System Administration:
We hired Jarrod Stenberg as a system administrator primarily to ease our transition to a badly needed new server. Now that Jarrod has left the Twin Cities, we plan to hire another part-time sysadmin to take his place. Yet TCFN is still a volunteer organization at heart; ideally the server should be comprehensible enough that it can be maintained without any one person in charge. As the communication tools we offer become more established in the commercial sector, we may want to leave our server behind altogether and pursue our mission in other ways.

Promotion through Partnerships:
Many of our attempts to promote use of the Free-Net have been disappointing. Those that were rewarding and successful in 1999 involved partnering with other organizations. Our booth at the Fair in Stevens Square was a success because we promoted it in advance through the neighborhood's existing block clubs. We got enthusiastic support from the Minneapolis Public Libraries when we stopped sending them unsolicited bunches of brochures and instead met with the Libraries' Internet tutors. And finally, we secured a grant to do outreach in North Minneapolis when we stopped looking to outside agencies and began looking inside the community itself. We must ask ourselves whom we intend to serve, what organizations are already working with such people, and how we can help those organizations meet their own goals by promoting the Free-Net.


Opportunities and Plans for 2000

Collaborative Outreach:
Our two-year grant to work in North Minneapolis will ensure that we make contact with a wide variety of organizations in this important region that we have overlooked in the past. The grant will pay our expenses as we provide classes and organizational memberships to up to 200 of these organizations. Other possibilities include working with the Internet tutors of other library systems to distribute Free-Net brochures and training as the Minneapolis Public Libraries have now begun to do; working with regional police units to improve community access to online safety information; and creating online communities for organizations that work with deaf, hard of hearing, blind, and physically disabled persons.

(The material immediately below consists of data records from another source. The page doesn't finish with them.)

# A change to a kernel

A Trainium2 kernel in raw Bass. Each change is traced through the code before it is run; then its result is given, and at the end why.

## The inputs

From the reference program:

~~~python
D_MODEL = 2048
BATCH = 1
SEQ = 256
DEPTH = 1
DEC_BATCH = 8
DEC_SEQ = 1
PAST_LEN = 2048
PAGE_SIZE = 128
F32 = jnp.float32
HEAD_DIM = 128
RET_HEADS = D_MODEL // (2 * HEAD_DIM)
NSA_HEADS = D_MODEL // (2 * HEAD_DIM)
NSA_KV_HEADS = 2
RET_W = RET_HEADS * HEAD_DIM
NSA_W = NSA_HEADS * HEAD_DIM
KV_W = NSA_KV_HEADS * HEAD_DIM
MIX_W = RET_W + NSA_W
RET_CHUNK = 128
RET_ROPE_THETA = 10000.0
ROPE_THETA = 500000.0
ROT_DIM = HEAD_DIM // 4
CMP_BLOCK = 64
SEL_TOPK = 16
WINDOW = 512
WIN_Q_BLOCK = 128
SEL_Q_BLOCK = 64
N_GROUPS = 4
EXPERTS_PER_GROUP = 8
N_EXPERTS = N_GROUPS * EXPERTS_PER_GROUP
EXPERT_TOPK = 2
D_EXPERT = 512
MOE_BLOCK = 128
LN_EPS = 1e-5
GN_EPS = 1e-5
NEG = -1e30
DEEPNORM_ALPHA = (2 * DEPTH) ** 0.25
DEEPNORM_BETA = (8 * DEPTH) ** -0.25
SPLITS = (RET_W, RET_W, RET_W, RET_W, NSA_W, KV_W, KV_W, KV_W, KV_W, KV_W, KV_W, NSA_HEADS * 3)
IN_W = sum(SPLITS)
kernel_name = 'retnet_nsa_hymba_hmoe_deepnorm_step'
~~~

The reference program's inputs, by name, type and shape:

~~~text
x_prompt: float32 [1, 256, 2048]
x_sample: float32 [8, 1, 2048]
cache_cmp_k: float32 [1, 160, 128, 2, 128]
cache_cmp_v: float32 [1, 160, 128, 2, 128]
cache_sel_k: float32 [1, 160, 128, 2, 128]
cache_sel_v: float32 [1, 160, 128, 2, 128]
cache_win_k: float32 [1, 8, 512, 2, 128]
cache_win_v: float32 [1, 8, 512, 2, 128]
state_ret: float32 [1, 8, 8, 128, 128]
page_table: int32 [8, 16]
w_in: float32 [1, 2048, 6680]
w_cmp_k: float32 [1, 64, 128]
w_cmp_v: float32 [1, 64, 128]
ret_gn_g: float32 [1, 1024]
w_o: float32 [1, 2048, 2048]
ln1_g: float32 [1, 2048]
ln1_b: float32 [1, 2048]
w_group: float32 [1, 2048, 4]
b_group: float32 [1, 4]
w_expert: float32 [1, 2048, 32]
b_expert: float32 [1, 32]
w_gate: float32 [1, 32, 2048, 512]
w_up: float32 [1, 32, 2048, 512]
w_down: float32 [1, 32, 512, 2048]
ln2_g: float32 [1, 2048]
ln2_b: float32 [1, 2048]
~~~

Classes as a Primary Service:
In the past, the primary obstacle to Free-Net use was access to computer equipment. That is no longer so much the case; now the obstacle is education. The free commercial services that are making many of our online tools redundant do not give classes or small-group tutoring, because they have no local presence. There are other local organizations that provide low-cost classes and tutoring, but they cannot meet the demand. We can and should help meet that demand.

Volunteers and Interns:
As General Manager I still have a lot to learn about effective volunteer coordination. I will make it my personal goal to learn techniques and strategies from other volunteer coordinators and to share many of my tasks, such as teaching classes, with volunteers and interns. Volunteer work should be personally rewarding and educational -- it's my job to make it so, and I will do that in 2000.


Requests of the Board

Last year I requested nine motions of the board. All of them came to pass except for the formation of a publicity committee. My only request of the board at this time is for all of you to keep your eyes open for opportunities for mutually-beneficial partnerships, and bring those to my attention as quickly as you can.

It has been a pleasure working for Twin Cities Free-Net for another year. I have high hopes for 2000!